- Born: 27 May 1681 Edinburgh, Scotland
- Died: 24 September 1751 (aged 70) Marykirk, Aberdeenshire, Scotland
- Spouse: Catherine Keith ​(m. 1703)​
- Children: 10, including William
- Relatives: Anthony Keith-Falconer (grandson)

= David Falconer, 4th Lord Falconer of Halkerton =

English aristocrat

David Falconer, 4th Lord of Halkerton (27 May 1681 – 24 September 1751) was a Scottish peer. He held the title from 1724 to 1751.

==Early life==

Descendants survey pedigree graph of the "Lords Falconer of Halkerton".

Falconer was born on 27 May 1681 in Edinburgh. He was the son of Sir David Falconer of Newton and Mary Norvell. He was a grandson of Sir David Falconer and the former Margaret Hepburn. His grandfather was the brother of the Sir Alexander Falconer the first Lord Falconer of Halkerton.

==Career==
In 1724, he succeeded David Falconer (the grandson of Sir Alexander Falconer, 1st Lord Falconer of Halkerton, his grandfather's brother) as the 4th Lord Falconer of Halkerton in the Peerage of Scotland.

==Personal life==
On 23 December 1703, David Falconer married Lady Catherine Margaret Keith in Keith Hall in Marykirk. She was the daughter of William Keith, 2nd Earl of Kintore. Together, they were the parents of:

- Alexander Falconer, 5th Lord Falconer of Halkerton (b. c. 1707), who married Frances Mackworth (1731–1814), a daughter of Herbert Mackworth and Lady Jane Noel (daughter of Edward Noel, 1st Earl of Gainsborough) in 1757. After his death she married Anthony Browne, 7th Viscount Montagu in 1765.
- William Falconer, 6th Lord Falconer of Halkerton (b. c. 1712), who married Rembertina Maria van Iddekinge (d. 1779), a daughter of Burgomaster Pieter Rembt van Iddekinge of Groningen, Netherlands.
- Hon. David Falconer (b. c. 1716), who married Ms. Lamplugh of co. Cumberland.
- Hon. Catherine Falconer (1717–1748).
- Hon. John Falconer of Jamaica (b. 1718).
- Hon. Jean Falconer (1719–1797), who married James Falconer of Monkton and Balnakettle (d. 1779).
- Hon. James Melvin Falconer of Monkton (1750–1779).
- Hon. Mary Falconer (1721–1775).
- Hon. George Falconer of Phesdo (c. 1722–1780), a Capt. of the Royal Navy who married Hannah (née Ivie) Hardy (widow of Lt. Hardy).
- Hon. Marjory "May" Falconer (1723–1787), who married George Norvell of Boghall and Deans in 1759.
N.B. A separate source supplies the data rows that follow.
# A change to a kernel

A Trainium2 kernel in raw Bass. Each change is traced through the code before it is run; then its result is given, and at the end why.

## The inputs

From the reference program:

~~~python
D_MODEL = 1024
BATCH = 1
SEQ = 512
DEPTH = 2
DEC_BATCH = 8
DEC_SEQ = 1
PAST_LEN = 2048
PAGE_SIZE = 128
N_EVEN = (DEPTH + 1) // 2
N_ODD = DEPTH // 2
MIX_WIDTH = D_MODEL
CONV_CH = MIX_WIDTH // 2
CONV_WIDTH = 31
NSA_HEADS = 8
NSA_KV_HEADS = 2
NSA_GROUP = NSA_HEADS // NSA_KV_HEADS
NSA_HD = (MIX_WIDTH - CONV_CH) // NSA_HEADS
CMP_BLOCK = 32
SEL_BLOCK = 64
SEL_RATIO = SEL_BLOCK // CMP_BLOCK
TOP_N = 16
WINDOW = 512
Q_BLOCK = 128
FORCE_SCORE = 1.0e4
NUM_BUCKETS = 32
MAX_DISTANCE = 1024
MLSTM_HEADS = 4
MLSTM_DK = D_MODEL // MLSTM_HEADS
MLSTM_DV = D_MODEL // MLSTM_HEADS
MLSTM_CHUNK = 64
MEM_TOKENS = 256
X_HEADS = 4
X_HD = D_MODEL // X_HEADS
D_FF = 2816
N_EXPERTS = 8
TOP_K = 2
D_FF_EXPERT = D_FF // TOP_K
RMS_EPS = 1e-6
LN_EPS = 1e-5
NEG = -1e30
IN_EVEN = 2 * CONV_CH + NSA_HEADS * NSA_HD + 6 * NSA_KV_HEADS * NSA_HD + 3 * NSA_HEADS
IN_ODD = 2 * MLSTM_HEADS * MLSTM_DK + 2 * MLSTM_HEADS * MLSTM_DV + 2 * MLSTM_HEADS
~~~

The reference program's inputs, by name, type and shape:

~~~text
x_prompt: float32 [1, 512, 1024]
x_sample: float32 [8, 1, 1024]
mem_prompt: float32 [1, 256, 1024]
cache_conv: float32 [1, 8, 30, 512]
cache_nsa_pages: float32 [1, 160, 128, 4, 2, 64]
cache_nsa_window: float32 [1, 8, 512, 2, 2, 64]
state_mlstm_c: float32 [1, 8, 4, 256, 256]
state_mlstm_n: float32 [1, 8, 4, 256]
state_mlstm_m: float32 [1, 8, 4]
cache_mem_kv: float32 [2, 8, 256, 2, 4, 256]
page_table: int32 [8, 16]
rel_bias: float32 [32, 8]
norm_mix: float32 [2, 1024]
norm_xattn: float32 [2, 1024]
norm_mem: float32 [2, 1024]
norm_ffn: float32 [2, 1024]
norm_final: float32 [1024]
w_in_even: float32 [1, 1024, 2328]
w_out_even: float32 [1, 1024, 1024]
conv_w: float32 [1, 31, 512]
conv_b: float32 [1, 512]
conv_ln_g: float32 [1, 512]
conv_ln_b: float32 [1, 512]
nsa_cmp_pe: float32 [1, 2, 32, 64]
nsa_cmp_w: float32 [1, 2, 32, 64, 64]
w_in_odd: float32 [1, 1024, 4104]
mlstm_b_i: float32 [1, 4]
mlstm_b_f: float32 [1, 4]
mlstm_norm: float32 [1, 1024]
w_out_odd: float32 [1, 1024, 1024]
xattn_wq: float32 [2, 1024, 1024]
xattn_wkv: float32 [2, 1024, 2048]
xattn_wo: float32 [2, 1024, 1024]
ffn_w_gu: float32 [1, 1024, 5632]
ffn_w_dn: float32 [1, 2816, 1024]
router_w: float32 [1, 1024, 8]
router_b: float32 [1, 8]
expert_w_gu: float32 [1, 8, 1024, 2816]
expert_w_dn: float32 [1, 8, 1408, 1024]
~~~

David died on 24 September 1751 in Inglismaldie at age 70. His widow, Lady Katharine died on 1 March 1762 in Edinburgh at age 71.

===Descendants===
Through his second son William, he was the grandfather of Anthony Adrian Keith-Falconer, 7th Lord Falconer of Halkerton, who became the 5th Earl of Kintore in 1778.